Forum Moderators: coopster

Message Too Old, No Replies

Best Methods For Caching Files to Disk

PHP dumping to static.html and file locking

         

trillianjedi

9:07 am on Aug 11, 2006 (gmt 0)

WebmasterWorld Senior Member 10+ Year Member



I have a bigish SQL query executed from example.php that produces something on a homepage and takes a little while to execute (1/2 - 3/4 second).

The data changes about 50 times with every 5,000 page views, so prime target for caching. My idea is to have the query run only when needed (so when change_happening.php is executed) and then dump the result to disk in HTML ready to simply be included into the main page.

Quite a straightforward thing, but I'm not sure on the best way to do lock out other Apache threads while this is happening, or if I even need to worry about it (perhaps the Linux OS handles file locks on a rewrite anyway?).

So far I'm thinking that change_happening.php would work like this:-

1. Run the Query and generate the HTML
2. Open the file "data.html" for rewrite and dump in the generated HTML data.
3. Close the file

example.php would then simply have in the relevant section

1. include("data.html");

What happens if an Apache thread is trying to run example.php and trying to include data.html at the same instant that I'm trying to re-write it? Does Apache/Linux OS automatically lock the file once it's been opened for re-write, thereby queuing this thread behind the lock until it's ready, or do I need to explicitly lock the file?

We had an interesting thread in here about FLock and it's explicit release here (thanks for the input Coop and Adam):-

[webmasterworld.com...]

.... but here the difference is I'm opening the file to be rewritten rather than appended.

I'd prefer not to use FLock, as I don't like the way that it's implemented in PHP (no final guarantee of lock release).

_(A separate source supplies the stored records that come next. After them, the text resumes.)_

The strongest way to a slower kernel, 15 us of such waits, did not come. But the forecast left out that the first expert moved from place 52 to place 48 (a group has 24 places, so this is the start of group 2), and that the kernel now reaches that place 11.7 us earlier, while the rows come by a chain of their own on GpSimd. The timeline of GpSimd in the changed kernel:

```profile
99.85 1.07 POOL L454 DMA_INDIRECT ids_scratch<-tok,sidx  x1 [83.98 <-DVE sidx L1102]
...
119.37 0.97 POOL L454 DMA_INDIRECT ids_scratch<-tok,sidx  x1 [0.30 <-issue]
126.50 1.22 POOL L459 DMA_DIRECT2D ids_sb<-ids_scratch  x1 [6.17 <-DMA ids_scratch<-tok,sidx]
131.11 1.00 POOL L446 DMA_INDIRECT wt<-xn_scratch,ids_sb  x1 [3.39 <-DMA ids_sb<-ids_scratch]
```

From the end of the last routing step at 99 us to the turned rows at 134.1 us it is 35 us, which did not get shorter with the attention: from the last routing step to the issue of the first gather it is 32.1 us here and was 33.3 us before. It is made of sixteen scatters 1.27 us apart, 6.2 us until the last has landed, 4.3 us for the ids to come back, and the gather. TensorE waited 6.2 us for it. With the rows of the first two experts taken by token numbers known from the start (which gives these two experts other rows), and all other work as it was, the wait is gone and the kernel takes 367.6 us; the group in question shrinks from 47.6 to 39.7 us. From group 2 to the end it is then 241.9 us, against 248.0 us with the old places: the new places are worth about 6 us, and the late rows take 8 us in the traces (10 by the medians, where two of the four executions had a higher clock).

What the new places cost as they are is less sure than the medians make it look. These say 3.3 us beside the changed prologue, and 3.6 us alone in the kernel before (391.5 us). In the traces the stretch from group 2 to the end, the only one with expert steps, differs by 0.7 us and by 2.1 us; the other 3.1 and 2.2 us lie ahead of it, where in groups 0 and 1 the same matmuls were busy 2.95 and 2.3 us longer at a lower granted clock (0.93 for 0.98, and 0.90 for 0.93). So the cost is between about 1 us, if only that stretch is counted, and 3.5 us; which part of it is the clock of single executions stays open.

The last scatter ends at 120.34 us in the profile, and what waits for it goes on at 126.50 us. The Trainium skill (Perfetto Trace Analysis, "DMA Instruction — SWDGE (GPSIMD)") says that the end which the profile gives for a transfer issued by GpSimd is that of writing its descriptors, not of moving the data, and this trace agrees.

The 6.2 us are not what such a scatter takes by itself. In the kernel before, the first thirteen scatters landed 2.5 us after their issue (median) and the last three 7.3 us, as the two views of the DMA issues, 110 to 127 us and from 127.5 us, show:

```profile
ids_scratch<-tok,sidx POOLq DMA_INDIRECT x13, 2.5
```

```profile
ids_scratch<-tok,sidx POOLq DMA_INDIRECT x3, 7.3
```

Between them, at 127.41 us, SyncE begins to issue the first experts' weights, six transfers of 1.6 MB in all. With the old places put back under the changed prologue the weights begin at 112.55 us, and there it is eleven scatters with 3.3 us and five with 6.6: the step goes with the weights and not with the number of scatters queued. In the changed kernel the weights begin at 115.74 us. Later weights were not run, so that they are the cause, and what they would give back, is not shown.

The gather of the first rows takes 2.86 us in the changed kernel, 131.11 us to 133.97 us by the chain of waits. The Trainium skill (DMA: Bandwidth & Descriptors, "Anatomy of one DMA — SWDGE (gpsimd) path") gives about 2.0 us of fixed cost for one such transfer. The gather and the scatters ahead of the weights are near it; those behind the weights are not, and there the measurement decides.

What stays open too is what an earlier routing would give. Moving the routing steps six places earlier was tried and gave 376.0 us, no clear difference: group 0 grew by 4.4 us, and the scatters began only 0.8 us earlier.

I suppose the other thing I could do is this:-

1. Rename existing data.html to data.old
2. Do the work
3. Rename data.old to data.html

And then example.php would do:-

1. If File_Exists(data.html) { include it }

So worst case scenario here is, in event of extreme timing coincidence (pretty rare bearing in mind a 1/2 - 3/4 second "window" in which this can happen) this viewer simply misses this particular block out altogether, but gets the rest of the page.

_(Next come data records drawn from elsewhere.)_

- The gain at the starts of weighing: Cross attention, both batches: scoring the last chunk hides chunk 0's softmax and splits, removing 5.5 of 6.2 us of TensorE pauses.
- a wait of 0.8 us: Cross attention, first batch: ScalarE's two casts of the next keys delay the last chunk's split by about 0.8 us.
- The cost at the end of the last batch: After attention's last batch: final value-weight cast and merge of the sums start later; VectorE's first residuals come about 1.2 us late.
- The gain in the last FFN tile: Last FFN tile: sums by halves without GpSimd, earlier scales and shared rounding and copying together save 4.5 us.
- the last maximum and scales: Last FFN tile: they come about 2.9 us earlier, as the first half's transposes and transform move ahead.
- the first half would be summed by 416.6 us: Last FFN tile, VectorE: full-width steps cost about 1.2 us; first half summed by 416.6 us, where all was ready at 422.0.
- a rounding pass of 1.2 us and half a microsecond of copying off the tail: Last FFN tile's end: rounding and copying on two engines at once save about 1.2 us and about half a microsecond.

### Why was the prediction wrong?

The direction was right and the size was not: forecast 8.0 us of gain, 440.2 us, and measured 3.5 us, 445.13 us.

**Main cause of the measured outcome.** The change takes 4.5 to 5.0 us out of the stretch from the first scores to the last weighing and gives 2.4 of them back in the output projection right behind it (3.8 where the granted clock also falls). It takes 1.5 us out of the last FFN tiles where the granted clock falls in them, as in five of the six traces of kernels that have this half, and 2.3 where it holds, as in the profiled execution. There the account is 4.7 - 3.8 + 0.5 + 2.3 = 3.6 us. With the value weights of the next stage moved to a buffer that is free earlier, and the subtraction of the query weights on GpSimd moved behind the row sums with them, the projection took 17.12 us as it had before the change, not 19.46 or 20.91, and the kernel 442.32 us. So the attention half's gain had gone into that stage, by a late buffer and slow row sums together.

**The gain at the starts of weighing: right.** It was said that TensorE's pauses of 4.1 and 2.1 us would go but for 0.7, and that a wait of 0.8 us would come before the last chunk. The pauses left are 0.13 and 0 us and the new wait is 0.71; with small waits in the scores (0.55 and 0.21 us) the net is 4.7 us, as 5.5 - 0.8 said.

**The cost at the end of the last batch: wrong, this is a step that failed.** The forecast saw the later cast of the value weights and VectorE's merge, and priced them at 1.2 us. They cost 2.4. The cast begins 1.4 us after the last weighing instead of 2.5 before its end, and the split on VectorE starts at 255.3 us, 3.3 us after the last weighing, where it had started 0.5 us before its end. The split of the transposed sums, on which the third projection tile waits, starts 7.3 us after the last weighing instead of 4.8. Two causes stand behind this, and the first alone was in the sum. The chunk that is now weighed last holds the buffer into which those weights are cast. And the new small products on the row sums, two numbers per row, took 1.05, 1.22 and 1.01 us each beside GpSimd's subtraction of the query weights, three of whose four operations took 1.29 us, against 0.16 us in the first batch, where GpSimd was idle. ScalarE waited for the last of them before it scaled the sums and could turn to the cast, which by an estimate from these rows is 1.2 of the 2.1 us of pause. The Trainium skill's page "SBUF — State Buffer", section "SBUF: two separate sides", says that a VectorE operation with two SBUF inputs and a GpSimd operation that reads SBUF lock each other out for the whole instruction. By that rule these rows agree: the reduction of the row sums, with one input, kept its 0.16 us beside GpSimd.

Any thoughts? Any "best way" approaches to this kind of thing?

Thanks,

TJ

whoisgregg

1:37 pm on Aug 11, 2006 (gmt 0)

WebmasterWorld Senior Member 10+ Year Member



You could dramatically reduce the amount of time that data.html is unavailable if you use this sequence:

1. Write new data to data.new.html
2. Rename data.html to data.old.html
3. Rename data.new.html to data.html
4. Delete data.old.html

Renaming existing files is fast.

trillianjedi

2:04 pm on Aug 11, 2006 (gmt 0)

WebmasterWorld Senior Member 10+ Year Member



Thanks, yes that's a much better idea.

I'm still a bit confused as to whether I need to worry about locking or not though?

whoisgregg

9:12 pm on Aug 11, 2006 (gmt 0)

WebmasterWorld Senior Member 10+ Year Member



I'm not sure how file locking would work in this scenario. Another way to address it if it is a problem but if the data absolutely must be included on each page would be to give the page a few chances to get the file before erroring.

Something like this completely untested pseudocode:

$slept_counter=0;
while(!file_exists($path_to_file)){
usleep(100000); //sleep for 1/10 of a second
$slept_counter++;
if($slept_counter>=10) die; // well, call a "send error" function
}
include($path_to_file);

This code would have it's own problems, but it gives you an idea of what I mean. :)